Victory is determined based on how fast XXX Corps reaches Arnhem (or if they even arrive at all), and how much ground 1st Airborne has managed to hold when reinforcements arrive.

==Development==
Following an unofficial report on March 8, 1997, Close Combat: A Bridge Too Far was announced by publisher Microsoft and developer Atomic Games on March 11. The original Close Combat was among Microsoft's "most successful titles" by that point, according to Next Generation, and the sequel was "expected to not depart from the original to drastically". Earlier in the year, there had been speculation within the game industry that Atomic would be hired by Avalon Hill to develop Computer Squad Leader, a project ultimately delegated to Big Time Software in January 1997. Like its predecessor, A Bridge Too Far was published by Microsoft on a "title to title" basis; the company held no stake in Atomic.

In mid-March, Microsoft announced its planned computer game releases for 1997, which included A Bridge Too Far.

==Critical reception==

Like its predecessor, A Bridge Too Far achieved worldwide sales of roughly 200,000 units by February 1999. Atomic Games' head Keith Zabalaoui said that the first two Close Combat titles each outsold the company's earlier games by around ten to one. Before the release of Close Combat III, he described A Bridge Too Far as the company's "most successful game yet".

Macworlds Michael Gowan wrote that A Bridge Too Far "boils down the complexity of battle into a fairly intuitive interface". He summarized it as "a solid campaign game".
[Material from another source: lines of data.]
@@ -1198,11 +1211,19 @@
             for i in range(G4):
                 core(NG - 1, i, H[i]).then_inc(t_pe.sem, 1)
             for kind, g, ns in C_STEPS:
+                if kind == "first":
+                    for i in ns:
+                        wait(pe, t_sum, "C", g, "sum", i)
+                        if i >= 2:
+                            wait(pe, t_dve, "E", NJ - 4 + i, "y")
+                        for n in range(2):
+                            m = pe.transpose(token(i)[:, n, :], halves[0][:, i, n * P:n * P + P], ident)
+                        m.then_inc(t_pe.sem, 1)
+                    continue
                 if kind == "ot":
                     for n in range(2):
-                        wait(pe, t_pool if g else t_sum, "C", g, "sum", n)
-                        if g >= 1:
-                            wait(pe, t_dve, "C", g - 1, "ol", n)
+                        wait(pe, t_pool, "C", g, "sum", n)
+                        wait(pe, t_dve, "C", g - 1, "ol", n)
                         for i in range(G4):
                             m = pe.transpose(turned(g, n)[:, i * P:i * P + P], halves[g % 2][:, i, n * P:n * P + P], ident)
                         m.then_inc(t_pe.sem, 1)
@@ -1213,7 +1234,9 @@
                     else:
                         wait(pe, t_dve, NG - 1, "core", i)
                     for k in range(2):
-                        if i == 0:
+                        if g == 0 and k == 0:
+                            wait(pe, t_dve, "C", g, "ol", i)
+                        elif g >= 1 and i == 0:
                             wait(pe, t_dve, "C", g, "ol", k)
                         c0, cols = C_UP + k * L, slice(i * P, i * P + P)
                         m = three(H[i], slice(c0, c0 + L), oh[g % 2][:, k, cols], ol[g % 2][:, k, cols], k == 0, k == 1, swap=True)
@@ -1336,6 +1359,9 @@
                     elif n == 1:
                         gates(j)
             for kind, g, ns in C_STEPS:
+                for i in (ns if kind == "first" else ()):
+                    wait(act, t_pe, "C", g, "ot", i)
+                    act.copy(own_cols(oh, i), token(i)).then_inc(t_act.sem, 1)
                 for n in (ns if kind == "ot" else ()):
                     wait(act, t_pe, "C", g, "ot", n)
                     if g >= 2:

Next Generation reviewed the Macintosh version of the game, rating it three stars out of five, and stated that "Although not a perfect game, Close Combat: A Bridge Too Far fills the gap between the classic WWII strategy of titles like V for Victory and the current Command & Conquer knockoffs. If replaying history battles appeals to you, A Bridge Too Far is the game to play."

Review scores
| Publication | Score |
|---|---|
| Computer Gaming World | 4.5/5 |
| Next Generation | 3/5 |
| PC Gamer (UK) | 86% |
| PC Gamer (US) | 88% |
| PC Zone | 88/100 |
| Macworld | 3.5/5 |
| Computer Games Strategy Plus | 4.5/5 |

===Awards===
Notable awards received by this game include: coming seventh in GameSpy's "Top Ten Real-Time Strategy Games of All Time", editor's choice from PC Gamer, and runner up as the best wargame of the year, by PC Gamer. A Bridge Too Far was a runner-up for Computer Gaming Worlds 1997 "Wargame Game of the Year" award, which ultimately went to Sid Meier's Gettysburg! The editors wrote that A Bridge Too Far is "improved in every way over Atomic's original Close Combat." It was also a finalist for GameSpots 1997 "Best Wargame" award, which again went to Gettysburg! The editors wrote, "A Bridge Too Far packs much more depth and challenge than your typical real-time strategy game and has quickly become the definitive standard in military simulation." Similarly, the Computer Game Developers Conference nominated A Bridge Too Far for its "Best Strategy/Wargame" Spotlight Award, but this went ultimately to Myth: The Fallen Lords. CNET Gamecenter likewise nominated it in the "Strategy/War" category, but gave the award to Age of Empires.

In 1998, PC Gamer US declared A Bridge Too Far the 43rd-best computer game ever released, and the editors called it "the Saving Private Ryan of wargaming." In 2011, Atomic magazine included the game on their list of best historical strategy games.